Build resilient systems at scale
28–30 October 2015 • Amsterdam, The Netherlands

Alert overload: How to adopt a microservices architecture without being overwhelmed with noise

Sarah Wells (Financial Times)
13:45–14:25 Thursday, 29/10/2015
Location: Emerald Room
Average rating: ****.
(4.44, 39 ratings)
Slides:   1-PDF 

Prerequisite Knowledge

Attendees will be getting started with microservices or thinking about doing it, so with an understanding of what they are and why they can work. Some knowledge of the sorts of tools used for alerting and monitoring (e.g. Splunk, nagios) would be good.

Description

Microservices can be a great way to work: the services are simple, you can use the right technology for the job, and deployments become smaller and less risky. Unfortunately, other things become more complex. You probably took some time to work out how you were going to quickly spin up, deploy, and run new services, infrastructure and deployment automation, for example.

But did the rest of your thinking about what “done” means catch up? Are you still setting up alerts, run books, and monitoring for each microservice as though it was a monolith?

Six months into building a new microservices architecture, we had 25 microservices, each in three environments, some with multiple datacentres, and we’d got to the point where an underlying network issue could mean 20 people each getting 10000 alert emails overnight. With that volume, you can’t pick out the important stuff. In fact, your inbox is unusable, or you have everything filtered away where you’ll never see it.

Furthermore, you have information radiators all over the place, but there’s always something flashing or the wrong colour. You can spend the whole day moving from one attention-grabbing screen to another. So how do you get yourselves out of that mess and regain control of your inbox and your time?

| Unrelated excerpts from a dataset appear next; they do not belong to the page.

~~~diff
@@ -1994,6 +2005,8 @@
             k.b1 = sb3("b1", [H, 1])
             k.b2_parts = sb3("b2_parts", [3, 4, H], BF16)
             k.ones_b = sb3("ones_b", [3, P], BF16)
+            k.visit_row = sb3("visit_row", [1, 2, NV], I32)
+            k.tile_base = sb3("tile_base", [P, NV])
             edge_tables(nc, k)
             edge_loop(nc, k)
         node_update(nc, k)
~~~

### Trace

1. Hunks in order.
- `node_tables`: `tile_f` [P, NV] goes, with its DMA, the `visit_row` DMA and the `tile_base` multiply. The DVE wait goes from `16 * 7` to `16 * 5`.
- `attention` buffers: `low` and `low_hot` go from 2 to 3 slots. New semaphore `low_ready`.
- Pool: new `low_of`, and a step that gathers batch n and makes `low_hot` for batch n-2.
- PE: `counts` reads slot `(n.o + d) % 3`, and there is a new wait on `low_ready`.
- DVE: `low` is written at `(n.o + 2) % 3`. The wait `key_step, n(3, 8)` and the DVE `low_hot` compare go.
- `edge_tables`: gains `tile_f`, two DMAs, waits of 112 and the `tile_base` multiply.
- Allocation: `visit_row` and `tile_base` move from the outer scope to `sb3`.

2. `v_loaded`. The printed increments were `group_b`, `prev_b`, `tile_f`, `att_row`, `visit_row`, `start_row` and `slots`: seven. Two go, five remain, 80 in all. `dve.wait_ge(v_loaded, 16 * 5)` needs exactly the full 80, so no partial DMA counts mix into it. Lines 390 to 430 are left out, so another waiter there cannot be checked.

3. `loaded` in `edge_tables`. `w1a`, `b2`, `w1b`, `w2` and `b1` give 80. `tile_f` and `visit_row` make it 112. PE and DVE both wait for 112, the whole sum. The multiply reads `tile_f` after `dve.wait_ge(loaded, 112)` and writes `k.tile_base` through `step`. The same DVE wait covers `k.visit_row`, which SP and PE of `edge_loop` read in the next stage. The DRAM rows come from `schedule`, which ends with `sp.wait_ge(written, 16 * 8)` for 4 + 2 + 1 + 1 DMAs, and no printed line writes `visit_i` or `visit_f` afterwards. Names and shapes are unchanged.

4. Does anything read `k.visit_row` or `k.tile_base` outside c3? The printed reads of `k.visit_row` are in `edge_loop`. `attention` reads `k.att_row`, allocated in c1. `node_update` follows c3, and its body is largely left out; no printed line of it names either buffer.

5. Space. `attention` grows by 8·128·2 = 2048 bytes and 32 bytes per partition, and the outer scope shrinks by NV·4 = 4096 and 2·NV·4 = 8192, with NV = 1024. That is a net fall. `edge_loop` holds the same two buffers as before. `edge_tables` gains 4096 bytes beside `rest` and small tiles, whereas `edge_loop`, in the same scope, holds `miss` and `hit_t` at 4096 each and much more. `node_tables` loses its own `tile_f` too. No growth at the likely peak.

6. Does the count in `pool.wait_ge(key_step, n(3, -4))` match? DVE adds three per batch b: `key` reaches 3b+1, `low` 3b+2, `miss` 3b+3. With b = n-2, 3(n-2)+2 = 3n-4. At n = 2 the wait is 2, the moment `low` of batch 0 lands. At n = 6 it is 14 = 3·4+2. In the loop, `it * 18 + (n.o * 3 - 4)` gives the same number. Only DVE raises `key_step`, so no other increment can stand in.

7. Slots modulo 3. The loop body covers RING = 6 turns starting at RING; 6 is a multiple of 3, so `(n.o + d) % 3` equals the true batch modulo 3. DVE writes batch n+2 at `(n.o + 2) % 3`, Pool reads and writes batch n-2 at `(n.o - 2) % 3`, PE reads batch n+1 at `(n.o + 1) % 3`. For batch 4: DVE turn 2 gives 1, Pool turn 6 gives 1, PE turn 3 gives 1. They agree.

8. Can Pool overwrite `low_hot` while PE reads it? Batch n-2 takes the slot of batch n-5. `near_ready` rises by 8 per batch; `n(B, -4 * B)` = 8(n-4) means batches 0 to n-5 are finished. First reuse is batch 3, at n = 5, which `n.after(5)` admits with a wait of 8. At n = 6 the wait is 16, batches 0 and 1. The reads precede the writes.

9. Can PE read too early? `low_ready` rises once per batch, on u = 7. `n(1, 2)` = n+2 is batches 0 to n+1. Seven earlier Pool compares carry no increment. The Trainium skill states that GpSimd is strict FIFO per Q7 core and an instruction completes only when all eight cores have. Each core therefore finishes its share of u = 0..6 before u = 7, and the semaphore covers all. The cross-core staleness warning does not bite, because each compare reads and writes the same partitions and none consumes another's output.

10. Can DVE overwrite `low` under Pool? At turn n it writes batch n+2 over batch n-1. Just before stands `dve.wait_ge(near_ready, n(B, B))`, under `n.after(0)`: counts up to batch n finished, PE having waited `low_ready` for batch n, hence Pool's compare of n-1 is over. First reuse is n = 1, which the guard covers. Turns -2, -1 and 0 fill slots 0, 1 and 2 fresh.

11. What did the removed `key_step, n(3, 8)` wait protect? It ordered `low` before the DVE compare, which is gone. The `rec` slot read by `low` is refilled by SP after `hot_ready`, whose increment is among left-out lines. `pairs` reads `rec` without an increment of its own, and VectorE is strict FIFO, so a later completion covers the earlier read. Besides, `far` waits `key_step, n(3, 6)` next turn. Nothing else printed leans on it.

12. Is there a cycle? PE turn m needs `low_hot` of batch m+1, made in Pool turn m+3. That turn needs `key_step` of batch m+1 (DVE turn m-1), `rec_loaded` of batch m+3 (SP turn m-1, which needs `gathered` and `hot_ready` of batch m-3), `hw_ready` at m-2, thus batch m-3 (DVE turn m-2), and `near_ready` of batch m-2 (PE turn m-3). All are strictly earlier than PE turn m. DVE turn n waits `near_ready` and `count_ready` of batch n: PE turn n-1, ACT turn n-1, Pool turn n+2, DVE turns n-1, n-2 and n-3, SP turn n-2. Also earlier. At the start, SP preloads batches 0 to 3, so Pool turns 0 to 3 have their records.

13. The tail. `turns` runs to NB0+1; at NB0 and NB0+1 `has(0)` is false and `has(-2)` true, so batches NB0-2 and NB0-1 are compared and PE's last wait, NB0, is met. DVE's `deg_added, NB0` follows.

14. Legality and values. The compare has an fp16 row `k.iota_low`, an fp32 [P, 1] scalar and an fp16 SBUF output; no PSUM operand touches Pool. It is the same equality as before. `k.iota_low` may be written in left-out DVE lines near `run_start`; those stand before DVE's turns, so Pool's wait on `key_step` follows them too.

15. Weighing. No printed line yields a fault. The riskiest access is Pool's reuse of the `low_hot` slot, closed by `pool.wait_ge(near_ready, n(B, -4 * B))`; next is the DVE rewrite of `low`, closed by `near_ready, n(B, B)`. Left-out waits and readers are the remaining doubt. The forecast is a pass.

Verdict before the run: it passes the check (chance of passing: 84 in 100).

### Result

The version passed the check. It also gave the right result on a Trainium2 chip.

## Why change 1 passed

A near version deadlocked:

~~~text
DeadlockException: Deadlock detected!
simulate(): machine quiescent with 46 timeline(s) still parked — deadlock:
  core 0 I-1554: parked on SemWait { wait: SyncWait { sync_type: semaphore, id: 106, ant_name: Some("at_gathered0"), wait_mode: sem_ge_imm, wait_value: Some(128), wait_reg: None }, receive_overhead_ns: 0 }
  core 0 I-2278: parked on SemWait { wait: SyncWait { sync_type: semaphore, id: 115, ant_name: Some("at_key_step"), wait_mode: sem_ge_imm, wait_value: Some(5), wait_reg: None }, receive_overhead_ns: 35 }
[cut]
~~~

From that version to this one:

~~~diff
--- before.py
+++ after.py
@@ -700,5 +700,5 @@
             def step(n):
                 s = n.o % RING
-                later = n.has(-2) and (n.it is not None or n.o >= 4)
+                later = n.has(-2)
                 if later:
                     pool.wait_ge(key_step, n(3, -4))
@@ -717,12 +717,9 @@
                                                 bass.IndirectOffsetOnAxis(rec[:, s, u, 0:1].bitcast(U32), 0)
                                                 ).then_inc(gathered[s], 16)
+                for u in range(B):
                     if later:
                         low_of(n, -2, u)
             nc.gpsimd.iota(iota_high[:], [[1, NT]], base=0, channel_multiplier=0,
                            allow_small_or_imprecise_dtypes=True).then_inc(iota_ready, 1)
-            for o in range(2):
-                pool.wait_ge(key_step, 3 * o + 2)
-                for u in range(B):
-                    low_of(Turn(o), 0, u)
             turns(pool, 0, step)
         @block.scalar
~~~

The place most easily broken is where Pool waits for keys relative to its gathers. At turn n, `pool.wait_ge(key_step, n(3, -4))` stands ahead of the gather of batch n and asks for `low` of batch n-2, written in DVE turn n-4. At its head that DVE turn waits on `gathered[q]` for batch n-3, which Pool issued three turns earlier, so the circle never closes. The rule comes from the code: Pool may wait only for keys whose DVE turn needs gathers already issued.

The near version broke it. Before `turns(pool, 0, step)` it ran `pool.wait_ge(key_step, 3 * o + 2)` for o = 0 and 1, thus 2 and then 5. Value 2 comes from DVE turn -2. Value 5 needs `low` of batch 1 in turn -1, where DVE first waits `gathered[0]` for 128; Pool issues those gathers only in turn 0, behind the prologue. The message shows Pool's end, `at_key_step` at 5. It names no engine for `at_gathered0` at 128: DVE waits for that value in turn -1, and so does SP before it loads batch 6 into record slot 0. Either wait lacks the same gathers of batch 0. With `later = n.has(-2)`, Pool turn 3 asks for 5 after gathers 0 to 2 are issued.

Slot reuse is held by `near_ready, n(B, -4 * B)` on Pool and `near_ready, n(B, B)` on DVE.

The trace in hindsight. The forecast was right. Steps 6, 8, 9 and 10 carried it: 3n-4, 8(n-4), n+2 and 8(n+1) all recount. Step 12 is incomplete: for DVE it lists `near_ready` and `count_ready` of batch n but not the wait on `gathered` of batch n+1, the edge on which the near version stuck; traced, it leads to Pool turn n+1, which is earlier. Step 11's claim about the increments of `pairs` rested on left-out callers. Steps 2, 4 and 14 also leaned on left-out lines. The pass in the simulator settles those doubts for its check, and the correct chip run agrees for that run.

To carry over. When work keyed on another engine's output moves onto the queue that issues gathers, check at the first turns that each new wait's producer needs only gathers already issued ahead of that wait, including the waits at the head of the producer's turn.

First, you have to work out what’s important, and then you have to ruthlessly narrow down on that. You need to be able to see just the things you need to take action on, in a way that tells you exactly what you need to do. I’ll share how a team at the Financial Times did this and some tips and tricks.

Photo of Sarah Wells

Sarah Wells

Financial Times

Sarah Wells is the technical director for operations and reliability at the Financial Times. Her teams build operational and developer tooling and help engineering teams at the FT to support the systems they build, including coordination, communication and learning around major incidents. Previously, Sarah was a developer and tech lead for nearly 20 years. Building a new microservices-based system about five years ago led her to develop a deep interest in operability, observability, and DevOps—and learn a lot about containerization, Kubernetes, and Go in the process.